KGPA: Robustness Evaluation for Large Language Models via Cross-Domain Knowledge Graphs
Aihua Pei, Zehua Yang, Shunan Zhu, Ruoxi Cheng, Ju Jia, Lina Wang
TL;DR
KGPA introduces a knowledge-graph-based framework to evaluate the adversarial robustness of large language models across domain-diverse knowledge graphs, eliminating reliance on manually annotated benchmarks. It comprises modules that convert KG triplets to original prompts (T2P), generate adversarial prompts (KGB-FSA and APGP), and refine prompt quality with a Prompt Refinement Engine (PRE) using LLMScore, guided by a tau_llm threshold. Robustness is quantified via NRA, RRA, and ASR across general and specialized knowledge graphs and models such as GPT-3.5-turbo, GPT-4-turbo, and GPT-4o, revealing that robustness ranks as GPT-4-turbo > GPT-4o > GPT-3.5-turbo and that domain knowledge influences performance.

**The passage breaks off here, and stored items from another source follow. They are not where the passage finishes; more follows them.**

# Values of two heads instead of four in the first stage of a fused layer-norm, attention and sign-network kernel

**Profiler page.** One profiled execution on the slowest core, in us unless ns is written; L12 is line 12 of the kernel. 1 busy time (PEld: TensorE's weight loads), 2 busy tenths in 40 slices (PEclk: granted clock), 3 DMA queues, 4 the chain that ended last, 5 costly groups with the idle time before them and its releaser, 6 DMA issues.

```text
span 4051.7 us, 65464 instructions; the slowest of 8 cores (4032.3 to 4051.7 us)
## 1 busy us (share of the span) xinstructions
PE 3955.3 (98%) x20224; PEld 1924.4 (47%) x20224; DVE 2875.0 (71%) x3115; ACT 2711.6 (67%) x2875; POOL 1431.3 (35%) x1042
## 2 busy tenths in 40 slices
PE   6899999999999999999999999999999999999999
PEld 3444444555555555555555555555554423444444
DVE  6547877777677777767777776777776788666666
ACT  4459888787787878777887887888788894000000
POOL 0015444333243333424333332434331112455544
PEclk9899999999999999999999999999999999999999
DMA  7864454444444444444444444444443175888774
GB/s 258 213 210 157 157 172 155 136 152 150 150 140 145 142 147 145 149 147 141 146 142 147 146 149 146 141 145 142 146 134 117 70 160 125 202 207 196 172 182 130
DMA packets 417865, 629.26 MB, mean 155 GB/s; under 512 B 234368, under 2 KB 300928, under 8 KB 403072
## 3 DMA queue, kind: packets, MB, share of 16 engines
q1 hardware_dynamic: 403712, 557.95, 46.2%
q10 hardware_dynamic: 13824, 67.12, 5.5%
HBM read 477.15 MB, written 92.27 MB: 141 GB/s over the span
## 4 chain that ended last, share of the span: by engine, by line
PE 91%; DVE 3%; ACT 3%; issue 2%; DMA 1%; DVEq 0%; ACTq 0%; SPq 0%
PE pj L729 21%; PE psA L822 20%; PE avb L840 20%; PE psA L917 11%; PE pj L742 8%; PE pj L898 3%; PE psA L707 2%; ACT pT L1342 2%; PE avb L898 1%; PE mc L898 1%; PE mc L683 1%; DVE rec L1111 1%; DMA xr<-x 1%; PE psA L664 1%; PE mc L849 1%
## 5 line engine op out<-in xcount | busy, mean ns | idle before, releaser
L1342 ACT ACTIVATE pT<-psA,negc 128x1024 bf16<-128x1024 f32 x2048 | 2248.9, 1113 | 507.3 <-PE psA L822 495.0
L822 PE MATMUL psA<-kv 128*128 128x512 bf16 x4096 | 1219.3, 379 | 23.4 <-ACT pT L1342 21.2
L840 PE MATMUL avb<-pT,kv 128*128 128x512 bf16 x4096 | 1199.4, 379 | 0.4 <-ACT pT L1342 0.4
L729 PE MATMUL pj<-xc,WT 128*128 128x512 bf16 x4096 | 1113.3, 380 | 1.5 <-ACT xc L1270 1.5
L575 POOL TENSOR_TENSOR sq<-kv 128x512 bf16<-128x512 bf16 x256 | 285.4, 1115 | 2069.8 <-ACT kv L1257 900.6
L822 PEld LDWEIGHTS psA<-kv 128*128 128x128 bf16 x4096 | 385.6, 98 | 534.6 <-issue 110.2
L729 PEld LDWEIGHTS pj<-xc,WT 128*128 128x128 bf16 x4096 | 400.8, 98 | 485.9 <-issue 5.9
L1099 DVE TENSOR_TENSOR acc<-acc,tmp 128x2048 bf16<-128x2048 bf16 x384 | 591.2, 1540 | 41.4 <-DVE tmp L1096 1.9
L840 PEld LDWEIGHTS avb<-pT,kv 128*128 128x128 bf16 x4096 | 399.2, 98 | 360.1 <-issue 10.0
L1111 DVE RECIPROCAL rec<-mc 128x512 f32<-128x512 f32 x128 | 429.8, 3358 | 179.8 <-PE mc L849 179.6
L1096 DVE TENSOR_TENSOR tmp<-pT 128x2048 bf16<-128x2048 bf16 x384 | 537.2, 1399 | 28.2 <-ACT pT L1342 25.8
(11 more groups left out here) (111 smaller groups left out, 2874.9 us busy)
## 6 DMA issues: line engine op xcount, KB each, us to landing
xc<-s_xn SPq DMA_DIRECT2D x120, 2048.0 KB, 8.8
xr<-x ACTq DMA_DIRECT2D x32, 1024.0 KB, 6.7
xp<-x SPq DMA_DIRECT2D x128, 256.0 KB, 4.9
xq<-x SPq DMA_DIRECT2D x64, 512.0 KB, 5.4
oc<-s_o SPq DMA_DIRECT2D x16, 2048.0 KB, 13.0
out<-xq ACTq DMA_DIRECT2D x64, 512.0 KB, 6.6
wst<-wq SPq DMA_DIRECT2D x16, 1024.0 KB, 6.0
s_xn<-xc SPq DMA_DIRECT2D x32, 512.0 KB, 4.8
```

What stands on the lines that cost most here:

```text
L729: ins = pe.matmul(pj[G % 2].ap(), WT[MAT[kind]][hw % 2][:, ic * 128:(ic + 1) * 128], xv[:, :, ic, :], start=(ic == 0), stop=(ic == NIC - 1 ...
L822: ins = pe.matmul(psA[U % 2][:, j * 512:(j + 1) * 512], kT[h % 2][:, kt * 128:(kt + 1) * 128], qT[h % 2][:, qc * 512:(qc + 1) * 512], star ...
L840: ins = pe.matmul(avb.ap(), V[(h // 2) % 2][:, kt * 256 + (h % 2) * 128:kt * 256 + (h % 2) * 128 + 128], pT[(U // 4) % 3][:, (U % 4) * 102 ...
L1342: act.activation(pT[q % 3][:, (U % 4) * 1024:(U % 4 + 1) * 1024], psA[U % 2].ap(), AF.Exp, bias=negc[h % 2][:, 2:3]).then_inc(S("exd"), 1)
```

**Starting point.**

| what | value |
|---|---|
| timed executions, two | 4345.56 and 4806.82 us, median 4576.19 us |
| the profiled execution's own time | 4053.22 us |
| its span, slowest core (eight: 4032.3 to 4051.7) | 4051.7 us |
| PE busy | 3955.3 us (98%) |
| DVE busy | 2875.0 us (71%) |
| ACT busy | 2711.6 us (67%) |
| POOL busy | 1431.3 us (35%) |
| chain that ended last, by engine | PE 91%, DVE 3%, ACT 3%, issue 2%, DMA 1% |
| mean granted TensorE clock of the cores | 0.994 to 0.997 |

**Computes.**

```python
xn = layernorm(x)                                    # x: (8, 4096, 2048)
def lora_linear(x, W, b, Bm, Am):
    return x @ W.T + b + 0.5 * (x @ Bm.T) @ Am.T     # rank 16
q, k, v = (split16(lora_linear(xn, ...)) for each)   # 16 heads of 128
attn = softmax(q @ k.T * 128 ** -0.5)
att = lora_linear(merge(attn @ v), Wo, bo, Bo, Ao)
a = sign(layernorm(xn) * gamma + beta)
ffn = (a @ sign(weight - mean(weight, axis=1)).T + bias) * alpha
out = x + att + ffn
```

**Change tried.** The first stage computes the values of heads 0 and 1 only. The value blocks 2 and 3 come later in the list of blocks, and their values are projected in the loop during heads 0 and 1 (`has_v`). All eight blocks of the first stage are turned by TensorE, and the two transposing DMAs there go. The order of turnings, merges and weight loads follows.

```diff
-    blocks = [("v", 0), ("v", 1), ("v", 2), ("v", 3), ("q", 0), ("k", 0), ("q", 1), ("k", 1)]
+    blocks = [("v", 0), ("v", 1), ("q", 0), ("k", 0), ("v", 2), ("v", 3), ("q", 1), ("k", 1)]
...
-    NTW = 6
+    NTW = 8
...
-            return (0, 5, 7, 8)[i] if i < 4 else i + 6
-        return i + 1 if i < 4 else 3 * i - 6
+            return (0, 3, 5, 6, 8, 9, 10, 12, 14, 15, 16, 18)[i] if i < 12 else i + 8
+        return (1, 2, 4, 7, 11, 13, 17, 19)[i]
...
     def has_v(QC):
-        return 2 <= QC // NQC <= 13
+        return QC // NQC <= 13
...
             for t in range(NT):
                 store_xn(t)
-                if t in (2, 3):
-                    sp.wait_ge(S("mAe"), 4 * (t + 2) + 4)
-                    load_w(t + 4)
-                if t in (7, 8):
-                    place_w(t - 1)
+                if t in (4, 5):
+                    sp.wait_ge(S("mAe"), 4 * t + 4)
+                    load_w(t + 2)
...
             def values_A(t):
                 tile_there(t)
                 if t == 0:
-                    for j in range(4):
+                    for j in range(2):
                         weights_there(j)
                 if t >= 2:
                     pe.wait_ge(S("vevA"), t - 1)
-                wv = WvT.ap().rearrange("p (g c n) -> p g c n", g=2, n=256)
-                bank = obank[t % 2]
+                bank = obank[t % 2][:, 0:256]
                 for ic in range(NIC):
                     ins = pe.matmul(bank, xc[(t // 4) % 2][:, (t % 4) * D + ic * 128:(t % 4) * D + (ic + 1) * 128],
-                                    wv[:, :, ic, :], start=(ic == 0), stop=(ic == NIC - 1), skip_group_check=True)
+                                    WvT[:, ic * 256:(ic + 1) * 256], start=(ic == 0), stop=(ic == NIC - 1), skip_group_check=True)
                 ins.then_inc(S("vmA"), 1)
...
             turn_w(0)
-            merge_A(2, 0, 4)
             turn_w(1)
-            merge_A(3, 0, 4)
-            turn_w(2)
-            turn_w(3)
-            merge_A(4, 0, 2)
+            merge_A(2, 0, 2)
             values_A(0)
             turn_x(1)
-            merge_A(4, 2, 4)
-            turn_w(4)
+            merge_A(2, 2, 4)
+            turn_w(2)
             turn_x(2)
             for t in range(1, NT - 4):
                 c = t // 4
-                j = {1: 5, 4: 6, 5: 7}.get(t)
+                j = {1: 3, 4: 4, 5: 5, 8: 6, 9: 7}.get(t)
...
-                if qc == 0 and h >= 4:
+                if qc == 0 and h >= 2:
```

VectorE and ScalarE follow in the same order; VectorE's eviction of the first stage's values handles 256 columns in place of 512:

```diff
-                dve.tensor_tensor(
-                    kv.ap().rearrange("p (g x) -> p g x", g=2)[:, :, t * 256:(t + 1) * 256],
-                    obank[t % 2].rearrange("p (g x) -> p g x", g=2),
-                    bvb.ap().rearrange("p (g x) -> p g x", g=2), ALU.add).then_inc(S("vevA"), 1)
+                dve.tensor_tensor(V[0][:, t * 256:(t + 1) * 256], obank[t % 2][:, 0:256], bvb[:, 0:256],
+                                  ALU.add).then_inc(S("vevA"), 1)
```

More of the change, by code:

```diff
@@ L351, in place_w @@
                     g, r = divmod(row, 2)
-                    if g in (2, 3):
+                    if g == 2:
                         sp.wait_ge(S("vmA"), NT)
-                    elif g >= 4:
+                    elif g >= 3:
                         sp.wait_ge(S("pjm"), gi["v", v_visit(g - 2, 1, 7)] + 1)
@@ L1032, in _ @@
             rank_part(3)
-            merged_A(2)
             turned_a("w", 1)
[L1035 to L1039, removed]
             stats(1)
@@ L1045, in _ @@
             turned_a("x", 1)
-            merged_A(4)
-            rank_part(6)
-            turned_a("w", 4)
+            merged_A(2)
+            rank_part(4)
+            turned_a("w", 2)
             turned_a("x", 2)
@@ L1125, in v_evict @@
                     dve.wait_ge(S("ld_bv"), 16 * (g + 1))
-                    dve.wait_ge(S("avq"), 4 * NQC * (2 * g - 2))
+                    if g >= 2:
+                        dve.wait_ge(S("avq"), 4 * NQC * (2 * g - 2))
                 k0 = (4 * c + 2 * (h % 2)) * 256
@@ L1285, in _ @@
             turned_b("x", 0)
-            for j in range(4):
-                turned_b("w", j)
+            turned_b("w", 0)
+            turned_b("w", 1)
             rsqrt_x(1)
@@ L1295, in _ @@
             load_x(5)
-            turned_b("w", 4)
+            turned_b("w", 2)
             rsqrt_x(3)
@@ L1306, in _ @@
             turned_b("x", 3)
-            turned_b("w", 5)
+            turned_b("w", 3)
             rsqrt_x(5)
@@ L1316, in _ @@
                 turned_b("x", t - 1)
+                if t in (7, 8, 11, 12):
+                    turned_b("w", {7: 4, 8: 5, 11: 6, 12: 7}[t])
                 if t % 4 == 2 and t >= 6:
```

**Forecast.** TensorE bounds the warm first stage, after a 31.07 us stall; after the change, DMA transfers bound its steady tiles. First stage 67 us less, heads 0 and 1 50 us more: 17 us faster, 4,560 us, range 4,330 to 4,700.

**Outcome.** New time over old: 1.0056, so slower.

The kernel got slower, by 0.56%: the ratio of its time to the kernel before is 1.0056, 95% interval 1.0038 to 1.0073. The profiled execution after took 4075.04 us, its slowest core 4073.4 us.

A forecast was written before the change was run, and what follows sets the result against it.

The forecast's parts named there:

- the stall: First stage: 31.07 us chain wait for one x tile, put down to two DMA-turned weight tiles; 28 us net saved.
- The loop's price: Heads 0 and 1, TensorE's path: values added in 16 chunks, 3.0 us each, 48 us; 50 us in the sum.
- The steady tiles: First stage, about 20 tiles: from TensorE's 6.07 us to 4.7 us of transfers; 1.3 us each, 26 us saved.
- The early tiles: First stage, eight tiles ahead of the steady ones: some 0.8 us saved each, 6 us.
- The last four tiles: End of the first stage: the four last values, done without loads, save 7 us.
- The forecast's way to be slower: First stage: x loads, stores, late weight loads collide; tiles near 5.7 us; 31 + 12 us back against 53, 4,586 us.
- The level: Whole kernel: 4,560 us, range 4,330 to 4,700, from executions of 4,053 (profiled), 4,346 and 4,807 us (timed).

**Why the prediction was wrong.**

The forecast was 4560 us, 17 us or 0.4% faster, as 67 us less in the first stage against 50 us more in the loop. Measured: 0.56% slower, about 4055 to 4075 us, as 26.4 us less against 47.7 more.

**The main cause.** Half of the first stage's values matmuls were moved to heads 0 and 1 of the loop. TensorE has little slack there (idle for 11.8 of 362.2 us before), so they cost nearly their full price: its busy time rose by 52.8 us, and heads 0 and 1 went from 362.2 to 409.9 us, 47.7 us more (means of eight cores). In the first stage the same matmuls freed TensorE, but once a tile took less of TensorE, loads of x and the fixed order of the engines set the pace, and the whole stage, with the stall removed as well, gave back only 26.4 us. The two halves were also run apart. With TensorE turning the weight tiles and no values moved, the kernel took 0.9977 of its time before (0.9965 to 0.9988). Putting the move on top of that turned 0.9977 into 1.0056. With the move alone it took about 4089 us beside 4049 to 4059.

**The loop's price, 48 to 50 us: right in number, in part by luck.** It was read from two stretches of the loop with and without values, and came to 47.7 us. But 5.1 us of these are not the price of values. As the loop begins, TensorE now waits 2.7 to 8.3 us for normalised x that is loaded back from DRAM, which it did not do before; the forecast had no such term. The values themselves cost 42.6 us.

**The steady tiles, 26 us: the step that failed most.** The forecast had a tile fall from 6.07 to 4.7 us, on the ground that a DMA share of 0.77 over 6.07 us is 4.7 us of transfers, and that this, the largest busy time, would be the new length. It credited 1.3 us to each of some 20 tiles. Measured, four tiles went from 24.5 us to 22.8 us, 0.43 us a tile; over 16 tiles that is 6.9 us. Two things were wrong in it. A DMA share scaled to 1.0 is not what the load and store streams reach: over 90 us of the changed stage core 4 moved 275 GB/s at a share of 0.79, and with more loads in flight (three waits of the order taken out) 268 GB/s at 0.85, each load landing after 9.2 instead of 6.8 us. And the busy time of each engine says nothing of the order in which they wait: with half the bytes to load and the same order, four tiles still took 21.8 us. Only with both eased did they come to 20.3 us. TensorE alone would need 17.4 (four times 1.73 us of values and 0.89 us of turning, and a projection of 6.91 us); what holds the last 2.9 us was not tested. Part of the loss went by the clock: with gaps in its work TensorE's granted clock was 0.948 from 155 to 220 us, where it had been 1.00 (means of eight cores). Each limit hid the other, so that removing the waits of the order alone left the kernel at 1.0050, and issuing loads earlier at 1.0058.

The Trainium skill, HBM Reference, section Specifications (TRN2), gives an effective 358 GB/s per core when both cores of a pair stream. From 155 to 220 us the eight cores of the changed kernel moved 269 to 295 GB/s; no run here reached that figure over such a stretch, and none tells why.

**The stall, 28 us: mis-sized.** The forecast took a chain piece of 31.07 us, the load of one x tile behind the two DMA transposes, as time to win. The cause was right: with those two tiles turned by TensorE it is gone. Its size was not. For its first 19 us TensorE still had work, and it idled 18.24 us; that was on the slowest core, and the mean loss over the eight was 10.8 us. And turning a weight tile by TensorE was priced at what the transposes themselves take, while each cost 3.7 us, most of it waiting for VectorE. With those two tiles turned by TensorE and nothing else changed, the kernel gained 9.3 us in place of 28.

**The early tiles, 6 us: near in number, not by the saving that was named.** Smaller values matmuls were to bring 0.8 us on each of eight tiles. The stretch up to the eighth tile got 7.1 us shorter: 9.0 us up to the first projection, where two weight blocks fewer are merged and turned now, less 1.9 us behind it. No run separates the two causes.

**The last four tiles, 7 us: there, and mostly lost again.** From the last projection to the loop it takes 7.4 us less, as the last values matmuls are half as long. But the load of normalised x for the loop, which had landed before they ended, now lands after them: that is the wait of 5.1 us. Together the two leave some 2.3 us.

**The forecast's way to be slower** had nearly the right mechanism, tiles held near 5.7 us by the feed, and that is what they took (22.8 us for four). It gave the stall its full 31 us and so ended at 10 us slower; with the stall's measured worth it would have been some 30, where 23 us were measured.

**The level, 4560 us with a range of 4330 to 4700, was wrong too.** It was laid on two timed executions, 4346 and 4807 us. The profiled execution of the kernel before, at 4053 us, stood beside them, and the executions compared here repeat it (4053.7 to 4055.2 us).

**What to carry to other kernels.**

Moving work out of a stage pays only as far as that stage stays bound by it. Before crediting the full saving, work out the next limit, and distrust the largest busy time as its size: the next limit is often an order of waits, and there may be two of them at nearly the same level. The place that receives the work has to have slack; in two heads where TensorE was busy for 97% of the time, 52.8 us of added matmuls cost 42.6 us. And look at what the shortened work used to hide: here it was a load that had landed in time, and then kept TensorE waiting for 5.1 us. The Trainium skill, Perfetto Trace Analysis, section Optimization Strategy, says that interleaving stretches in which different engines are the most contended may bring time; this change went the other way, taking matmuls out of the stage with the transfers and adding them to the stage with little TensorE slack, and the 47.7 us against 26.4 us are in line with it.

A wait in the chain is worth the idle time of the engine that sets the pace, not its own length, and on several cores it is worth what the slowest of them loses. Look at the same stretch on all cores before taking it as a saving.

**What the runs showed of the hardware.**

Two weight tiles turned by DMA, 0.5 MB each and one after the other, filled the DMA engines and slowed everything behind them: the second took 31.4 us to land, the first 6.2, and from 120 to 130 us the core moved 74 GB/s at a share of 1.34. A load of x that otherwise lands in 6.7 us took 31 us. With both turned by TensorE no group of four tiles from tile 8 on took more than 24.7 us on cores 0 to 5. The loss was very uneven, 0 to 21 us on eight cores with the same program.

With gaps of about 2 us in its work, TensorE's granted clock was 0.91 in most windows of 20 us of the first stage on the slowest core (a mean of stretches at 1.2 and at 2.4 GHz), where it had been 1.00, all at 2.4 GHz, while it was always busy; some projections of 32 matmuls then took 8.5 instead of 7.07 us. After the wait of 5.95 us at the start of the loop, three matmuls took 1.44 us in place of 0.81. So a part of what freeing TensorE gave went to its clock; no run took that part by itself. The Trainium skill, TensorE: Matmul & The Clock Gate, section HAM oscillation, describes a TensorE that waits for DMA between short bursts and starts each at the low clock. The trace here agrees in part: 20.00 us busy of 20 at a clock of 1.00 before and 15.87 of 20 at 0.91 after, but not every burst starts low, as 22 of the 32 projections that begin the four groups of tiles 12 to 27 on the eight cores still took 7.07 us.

The approach demonstrates lower resource costs relative to benchmark-heavy frameworks while delivering actionable insights into cross-domain robustness and the effectiveness of different prompt-generation strategies.
Abstract
Existing frameworks for assessing robustness of large language models (LLMs) overly depend on specific benchmarks, increasing costs and failing to evaluate performance of LLMs in professional domains due to dataset limitations. This paper proposes a framework that systematically evaluates the robustness of LLMs under adversarial attack scenarios by leveraging knowledge graphs (KGs). Our framework generates original prompts from the triplets of knowledge graphs and creates adversarial prompts by poisoning, assessing the robustness of LLMs through the results of these adversarial attacks. We systematically evaluate the effectiveness of this framework and its modules. Experiments show that adversarial robustness of the ChatGPT family ranks as GPT-4-turbo > GPT-4o > GPT-3.5-turbo, and the robustness of large language models is influenced by the professional domains in which they operate.